▶ _Provided records_:
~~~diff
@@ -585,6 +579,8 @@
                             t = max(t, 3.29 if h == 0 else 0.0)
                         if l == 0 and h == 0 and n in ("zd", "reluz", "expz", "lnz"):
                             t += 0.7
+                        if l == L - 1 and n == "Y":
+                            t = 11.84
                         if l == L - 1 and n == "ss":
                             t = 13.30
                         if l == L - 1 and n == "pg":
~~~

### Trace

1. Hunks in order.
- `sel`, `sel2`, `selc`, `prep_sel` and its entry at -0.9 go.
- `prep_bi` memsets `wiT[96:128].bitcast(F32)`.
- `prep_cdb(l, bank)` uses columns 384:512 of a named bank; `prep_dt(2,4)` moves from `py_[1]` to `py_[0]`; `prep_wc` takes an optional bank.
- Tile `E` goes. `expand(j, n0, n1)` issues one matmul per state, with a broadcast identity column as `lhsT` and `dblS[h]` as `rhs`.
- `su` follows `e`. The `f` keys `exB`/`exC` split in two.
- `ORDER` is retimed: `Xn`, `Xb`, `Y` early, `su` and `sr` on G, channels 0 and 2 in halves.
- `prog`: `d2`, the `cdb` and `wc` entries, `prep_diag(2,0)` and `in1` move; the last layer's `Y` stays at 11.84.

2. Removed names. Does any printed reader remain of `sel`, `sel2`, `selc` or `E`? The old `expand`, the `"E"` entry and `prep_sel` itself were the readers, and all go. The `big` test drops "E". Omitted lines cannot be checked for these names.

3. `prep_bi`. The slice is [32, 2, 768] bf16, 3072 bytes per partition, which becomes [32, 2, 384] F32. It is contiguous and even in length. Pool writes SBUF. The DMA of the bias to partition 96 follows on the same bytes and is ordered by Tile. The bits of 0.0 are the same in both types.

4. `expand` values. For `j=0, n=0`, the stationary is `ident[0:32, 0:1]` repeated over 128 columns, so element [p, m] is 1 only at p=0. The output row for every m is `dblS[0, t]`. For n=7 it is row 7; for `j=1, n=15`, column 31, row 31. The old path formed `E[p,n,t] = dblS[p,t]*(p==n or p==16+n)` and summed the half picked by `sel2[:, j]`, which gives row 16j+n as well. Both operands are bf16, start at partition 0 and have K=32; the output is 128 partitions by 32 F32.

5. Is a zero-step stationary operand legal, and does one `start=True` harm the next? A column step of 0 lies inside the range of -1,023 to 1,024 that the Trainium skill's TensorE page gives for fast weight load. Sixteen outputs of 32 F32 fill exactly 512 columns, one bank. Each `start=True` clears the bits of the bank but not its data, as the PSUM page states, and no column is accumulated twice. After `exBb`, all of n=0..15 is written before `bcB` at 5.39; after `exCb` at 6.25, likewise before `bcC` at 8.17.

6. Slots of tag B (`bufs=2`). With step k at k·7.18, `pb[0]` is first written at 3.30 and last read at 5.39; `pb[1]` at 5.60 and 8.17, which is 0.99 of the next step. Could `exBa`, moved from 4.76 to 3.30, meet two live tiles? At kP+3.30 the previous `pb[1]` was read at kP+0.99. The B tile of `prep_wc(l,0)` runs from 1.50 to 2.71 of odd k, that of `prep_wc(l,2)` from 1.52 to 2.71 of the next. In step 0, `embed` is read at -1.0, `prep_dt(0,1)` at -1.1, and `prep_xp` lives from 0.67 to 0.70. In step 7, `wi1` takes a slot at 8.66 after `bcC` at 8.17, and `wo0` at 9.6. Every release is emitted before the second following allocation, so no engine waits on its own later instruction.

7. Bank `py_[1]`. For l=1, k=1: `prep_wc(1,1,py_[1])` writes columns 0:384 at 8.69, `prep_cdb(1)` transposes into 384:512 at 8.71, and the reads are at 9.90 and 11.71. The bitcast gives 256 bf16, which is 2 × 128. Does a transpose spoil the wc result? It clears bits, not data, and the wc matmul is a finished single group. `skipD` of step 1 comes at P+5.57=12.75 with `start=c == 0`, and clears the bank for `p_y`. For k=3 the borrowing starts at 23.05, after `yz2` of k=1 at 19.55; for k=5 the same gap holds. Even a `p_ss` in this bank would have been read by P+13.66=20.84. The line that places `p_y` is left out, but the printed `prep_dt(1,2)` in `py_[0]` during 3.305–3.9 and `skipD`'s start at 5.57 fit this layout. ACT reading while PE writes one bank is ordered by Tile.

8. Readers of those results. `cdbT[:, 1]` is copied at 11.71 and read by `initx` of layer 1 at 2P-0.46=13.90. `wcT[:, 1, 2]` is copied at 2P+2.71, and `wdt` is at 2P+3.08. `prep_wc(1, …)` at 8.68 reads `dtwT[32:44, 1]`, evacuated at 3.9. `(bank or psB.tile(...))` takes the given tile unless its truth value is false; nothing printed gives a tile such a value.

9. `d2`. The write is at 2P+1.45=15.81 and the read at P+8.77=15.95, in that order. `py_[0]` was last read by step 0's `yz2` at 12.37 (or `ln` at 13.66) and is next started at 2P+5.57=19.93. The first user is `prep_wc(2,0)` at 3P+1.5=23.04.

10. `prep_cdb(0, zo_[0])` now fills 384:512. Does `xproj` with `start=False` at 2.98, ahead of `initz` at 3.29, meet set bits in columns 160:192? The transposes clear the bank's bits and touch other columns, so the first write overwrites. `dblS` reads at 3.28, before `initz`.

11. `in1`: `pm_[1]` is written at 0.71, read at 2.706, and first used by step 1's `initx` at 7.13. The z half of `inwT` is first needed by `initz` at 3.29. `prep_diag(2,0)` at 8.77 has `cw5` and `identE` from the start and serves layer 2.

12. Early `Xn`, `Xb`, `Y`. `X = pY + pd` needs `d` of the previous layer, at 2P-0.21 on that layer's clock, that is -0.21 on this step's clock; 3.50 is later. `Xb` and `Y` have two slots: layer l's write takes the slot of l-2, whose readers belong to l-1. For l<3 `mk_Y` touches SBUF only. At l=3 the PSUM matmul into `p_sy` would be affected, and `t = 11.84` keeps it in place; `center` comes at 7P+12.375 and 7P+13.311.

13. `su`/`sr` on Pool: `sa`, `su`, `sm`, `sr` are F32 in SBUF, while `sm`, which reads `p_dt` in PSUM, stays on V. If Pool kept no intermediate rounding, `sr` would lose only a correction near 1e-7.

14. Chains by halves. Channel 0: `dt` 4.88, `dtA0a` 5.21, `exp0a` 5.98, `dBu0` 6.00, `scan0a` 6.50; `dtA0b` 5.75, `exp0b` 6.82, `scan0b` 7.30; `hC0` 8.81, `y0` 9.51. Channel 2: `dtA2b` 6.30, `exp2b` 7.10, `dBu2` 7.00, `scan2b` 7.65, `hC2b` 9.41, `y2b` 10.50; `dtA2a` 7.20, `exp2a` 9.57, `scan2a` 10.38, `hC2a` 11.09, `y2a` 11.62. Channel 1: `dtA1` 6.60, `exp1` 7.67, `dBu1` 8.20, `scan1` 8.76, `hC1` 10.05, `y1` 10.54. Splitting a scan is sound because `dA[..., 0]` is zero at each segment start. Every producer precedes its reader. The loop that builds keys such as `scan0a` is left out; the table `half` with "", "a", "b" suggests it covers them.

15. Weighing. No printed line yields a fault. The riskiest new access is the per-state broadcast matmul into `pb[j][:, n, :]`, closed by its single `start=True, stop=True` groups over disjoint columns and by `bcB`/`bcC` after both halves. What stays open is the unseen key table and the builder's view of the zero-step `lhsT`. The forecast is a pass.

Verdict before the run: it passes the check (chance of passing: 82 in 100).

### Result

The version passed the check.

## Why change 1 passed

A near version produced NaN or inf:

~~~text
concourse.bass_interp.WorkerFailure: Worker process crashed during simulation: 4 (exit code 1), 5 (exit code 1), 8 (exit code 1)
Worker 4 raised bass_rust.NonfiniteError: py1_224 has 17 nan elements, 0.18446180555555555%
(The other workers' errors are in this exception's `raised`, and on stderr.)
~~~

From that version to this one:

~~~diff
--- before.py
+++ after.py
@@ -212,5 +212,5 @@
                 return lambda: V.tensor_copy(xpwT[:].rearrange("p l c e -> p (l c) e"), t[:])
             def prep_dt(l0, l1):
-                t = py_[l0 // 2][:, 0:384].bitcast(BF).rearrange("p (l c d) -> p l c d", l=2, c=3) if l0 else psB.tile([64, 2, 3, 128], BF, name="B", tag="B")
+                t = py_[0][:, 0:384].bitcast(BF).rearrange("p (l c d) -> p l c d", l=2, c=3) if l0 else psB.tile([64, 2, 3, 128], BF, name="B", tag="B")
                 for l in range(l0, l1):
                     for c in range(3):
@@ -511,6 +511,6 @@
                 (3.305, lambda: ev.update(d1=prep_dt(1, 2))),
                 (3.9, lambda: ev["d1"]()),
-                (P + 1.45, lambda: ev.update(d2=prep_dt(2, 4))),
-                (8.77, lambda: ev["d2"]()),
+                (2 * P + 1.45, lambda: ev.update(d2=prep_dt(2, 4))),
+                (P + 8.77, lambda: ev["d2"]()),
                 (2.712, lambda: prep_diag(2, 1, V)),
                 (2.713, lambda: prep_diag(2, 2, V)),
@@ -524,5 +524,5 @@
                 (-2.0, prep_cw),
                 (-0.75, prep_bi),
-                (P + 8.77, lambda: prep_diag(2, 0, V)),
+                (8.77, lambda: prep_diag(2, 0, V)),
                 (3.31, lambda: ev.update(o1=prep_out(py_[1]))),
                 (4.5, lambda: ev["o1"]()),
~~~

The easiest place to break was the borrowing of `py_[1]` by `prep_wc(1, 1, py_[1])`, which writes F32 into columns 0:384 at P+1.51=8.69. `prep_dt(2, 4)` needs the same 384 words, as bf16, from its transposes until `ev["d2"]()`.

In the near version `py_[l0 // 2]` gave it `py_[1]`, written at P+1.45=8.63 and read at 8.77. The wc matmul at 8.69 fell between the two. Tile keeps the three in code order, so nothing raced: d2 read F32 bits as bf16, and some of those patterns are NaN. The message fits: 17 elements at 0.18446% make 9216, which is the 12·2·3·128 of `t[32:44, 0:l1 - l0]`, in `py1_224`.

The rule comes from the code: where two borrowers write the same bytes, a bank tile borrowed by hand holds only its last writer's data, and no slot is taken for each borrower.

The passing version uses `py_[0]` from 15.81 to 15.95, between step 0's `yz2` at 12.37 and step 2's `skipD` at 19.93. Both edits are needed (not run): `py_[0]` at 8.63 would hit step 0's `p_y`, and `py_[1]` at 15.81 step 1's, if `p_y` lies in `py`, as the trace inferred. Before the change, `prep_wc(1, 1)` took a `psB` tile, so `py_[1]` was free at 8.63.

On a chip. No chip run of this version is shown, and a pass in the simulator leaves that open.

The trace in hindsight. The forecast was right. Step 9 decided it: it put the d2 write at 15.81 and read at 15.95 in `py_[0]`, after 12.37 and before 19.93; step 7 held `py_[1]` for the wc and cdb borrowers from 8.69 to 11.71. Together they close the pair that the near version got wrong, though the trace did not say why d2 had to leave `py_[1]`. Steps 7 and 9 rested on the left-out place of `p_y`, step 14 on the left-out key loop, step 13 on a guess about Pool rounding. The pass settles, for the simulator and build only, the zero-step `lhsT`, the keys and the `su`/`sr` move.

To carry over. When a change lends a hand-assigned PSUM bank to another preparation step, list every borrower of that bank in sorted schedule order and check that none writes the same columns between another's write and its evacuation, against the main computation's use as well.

▶ _Goal of the exercise_: Begin with the line that has "now fills 384:512." in the listing above and end after the line that has "7P+12.375 and 7P+13.311."; output those lines exactly.

▶ _Task answer_:
10. `prep_cdb(0, zo_[0])` now fills 384:512. Does `xproj` with `start=False` at 2.98, ahead of `initz` at 3.29, meet set bits in columns 160:192? The transposes clear the bank's bits and touch other columns, so the first write overwrites. `dblS` reads at 3.28, before `initz`.

11. `in1`: `pm_[1]` is written at 0.71, read at 2.706, and first used by step 1's `initx` at 7.13. The z half of `inwT` is first needed by `initz` at 3.29. `prep_diag(2,0)` at 8.77 has `cw5` and `identE` from the start and serves layer 2.

12. Early `Xn`, `Xb`, `Y`. `X = pY + pd` needs `d` of the previous layer, at 2P-0.21 on that layer's clock, that is -0.21 on this step's clock; 3.50 is later. `Xb` and `Y` have two slots: layer l's write takes the slot of l-2, whose readers belong to l-1. For l<3 `mk_Y` touches SBUF only. At l=3 the PSUM matmul into `p_sy` would be affected, and `t = 11.84` keeps it in place; `center` comes at 7P+12.375 and 7P+13.311.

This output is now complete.